**Problem details**:
Find the line with "10. Turn of" in the entries below. Repeat it, every following line, and the line with "11. Consequence: the", exactly and with nothing added.

**Extracted entries**:
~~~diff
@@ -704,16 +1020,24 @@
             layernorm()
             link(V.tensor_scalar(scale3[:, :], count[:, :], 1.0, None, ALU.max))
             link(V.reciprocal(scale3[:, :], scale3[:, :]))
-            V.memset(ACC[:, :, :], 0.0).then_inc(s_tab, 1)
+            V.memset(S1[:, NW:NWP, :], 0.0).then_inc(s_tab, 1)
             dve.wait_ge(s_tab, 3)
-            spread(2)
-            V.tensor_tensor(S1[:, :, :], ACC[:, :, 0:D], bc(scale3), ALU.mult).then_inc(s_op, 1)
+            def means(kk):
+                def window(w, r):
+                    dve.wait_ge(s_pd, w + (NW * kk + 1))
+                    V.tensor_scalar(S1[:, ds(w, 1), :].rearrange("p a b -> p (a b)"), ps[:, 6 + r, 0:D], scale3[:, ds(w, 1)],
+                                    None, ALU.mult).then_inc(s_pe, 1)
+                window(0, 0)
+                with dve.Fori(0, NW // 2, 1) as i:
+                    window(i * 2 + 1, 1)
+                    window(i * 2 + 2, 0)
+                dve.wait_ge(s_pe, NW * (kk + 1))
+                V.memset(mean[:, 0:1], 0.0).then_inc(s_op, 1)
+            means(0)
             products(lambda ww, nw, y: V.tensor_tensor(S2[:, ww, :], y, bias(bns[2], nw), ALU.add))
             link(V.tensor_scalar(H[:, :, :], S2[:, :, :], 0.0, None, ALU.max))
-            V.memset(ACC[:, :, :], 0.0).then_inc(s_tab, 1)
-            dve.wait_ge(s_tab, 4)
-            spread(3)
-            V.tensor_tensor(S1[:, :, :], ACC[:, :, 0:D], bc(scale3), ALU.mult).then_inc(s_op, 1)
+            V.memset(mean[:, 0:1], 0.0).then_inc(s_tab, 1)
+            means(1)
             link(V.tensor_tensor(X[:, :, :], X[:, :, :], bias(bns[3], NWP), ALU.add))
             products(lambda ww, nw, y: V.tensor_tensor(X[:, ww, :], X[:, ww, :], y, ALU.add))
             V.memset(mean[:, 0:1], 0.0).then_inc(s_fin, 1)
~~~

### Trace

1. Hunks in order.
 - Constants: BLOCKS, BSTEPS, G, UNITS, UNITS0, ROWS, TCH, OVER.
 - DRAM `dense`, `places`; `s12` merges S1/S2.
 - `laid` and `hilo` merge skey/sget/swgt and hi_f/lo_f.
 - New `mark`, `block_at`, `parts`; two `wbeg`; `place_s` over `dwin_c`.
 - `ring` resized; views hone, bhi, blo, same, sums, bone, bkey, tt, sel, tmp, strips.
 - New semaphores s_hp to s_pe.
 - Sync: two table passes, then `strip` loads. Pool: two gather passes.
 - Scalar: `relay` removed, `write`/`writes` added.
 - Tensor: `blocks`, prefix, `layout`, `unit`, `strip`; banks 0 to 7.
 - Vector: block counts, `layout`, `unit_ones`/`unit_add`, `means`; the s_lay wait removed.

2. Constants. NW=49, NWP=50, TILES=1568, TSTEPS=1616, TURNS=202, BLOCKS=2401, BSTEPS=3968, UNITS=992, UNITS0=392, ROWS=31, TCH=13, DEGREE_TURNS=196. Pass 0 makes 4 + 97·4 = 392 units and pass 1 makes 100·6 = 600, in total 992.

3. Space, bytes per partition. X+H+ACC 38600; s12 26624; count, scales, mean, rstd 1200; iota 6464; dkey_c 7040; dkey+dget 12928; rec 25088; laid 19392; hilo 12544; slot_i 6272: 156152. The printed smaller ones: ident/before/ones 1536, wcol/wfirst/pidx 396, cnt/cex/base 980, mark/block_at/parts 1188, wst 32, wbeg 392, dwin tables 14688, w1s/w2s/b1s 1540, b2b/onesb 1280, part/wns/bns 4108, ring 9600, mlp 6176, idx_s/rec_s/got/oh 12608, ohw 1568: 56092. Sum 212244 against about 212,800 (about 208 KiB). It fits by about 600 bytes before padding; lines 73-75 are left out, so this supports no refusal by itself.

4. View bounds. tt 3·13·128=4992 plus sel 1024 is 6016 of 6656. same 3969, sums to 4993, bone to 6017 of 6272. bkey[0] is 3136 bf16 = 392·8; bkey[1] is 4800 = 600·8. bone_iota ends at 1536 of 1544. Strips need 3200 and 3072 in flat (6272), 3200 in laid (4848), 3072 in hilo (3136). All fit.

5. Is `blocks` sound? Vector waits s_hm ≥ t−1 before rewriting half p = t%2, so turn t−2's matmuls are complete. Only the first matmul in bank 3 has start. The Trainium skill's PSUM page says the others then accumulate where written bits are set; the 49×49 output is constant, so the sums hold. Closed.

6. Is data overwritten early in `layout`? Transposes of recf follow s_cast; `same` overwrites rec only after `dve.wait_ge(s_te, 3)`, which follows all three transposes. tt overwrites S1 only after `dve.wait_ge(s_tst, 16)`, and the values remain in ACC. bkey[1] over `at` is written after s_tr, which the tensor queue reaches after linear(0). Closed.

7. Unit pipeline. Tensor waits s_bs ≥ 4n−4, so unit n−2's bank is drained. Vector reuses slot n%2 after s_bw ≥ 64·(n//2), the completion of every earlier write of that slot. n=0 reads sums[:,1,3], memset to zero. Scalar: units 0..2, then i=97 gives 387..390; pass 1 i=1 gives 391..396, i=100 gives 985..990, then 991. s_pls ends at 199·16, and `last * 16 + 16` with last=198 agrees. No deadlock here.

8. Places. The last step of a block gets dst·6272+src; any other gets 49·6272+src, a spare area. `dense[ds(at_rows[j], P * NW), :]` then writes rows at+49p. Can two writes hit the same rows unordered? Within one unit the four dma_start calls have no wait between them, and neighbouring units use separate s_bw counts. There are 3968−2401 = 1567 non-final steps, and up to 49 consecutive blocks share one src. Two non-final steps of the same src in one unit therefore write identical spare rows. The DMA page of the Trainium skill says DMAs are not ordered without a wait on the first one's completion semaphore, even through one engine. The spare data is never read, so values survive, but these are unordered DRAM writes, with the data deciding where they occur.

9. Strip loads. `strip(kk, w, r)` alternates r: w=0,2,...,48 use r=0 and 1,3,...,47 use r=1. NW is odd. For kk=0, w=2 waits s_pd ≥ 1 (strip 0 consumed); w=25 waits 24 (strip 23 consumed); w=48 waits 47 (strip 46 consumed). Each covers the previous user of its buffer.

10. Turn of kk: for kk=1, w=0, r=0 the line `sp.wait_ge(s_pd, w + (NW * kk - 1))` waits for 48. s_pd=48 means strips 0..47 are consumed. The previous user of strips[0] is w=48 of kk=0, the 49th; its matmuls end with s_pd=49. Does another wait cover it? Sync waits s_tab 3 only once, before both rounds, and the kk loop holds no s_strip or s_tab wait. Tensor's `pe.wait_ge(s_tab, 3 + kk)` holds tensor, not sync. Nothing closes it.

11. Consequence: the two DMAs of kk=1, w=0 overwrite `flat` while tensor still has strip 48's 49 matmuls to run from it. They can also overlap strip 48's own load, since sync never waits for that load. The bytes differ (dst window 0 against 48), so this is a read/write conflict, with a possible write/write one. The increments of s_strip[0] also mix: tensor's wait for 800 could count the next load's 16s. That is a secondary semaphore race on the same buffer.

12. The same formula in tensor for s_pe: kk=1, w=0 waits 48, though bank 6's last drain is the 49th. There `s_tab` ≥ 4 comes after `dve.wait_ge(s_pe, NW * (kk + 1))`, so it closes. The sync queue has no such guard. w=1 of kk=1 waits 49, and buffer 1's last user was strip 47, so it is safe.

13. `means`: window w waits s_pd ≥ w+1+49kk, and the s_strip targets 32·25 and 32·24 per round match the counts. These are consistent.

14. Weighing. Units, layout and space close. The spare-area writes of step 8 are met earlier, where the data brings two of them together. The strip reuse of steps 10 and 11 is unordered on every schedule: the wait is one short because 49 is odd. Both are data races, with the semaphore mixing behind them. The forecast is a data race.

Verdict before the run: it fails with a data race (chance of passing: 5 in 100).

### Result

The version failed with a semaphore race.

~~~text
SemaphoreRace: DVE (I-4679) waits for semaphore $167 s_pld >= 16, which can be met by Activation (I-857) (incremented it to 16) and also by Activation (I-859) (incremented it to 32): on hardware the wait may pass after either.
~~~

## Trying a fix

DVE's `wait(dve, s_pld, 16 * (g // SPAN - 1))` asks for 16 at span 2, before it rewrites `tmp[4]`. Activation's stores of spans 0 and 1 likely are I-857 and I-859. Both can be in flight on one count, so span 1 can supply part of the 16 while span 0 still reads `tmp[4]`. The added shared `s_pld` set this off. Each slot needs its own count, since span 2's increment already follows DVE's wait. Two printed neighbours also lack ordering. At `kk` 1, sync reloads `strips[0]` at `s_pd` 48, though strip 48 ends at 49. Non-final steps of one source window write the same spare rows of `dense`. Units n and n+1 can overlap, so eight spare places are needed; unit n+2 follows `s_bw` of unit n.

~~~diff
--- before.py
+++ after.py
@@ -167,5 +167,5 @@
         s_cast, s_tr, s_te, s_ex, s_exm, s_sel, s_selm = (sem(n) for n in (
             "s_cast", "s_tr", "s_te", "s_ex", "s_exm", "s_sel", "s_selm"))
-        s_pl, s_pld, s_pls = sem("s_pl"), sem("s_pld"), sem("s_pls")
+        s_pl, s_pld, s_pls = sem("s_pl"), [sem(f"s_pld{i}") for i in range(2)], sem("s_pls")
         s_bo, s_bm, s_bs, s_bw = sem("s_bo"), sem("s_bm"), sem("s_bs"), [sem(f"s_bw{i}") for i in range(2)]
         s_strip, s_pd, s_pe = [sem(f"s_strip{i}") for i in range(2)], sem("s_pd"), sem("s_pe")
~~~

**Exercise output**:
10. Turn of kk: for kk=1, w=0, r=0 the line `sp.wait_ge(s_pd, w + (NW * kk - 1))` waits for 48. s_pd=48 means strips 0..47 are consumed. The previous user of strips[0] is w=48 of kk=0, the 49th; its matmuls end with s_pd=49. Does another wait cover it? Sync waits s_tab 3 only once, before both rounds, and the kk loop holds no s_strip or s_tab wait. Tensor's `pe.wait_ge(s_tab, 3 + kk)` holds tensor, not sync. Nothing closes it.

11. Consequence: the two DMAs of kk=1, w=0 overwrite `flat` while tensor still has strip 48's 49 matmuls to run from it. They can also overlap strip 48's own load, since sync never waits for that load. The bytes differ (dst window 0 against 48), so this is a read/write conflict, with a possible write/write one. The increments of s_strip[0] also mix: tensor's wait for 800 could count the next load's 16s. That is a secondary semaphore race on the same buffer.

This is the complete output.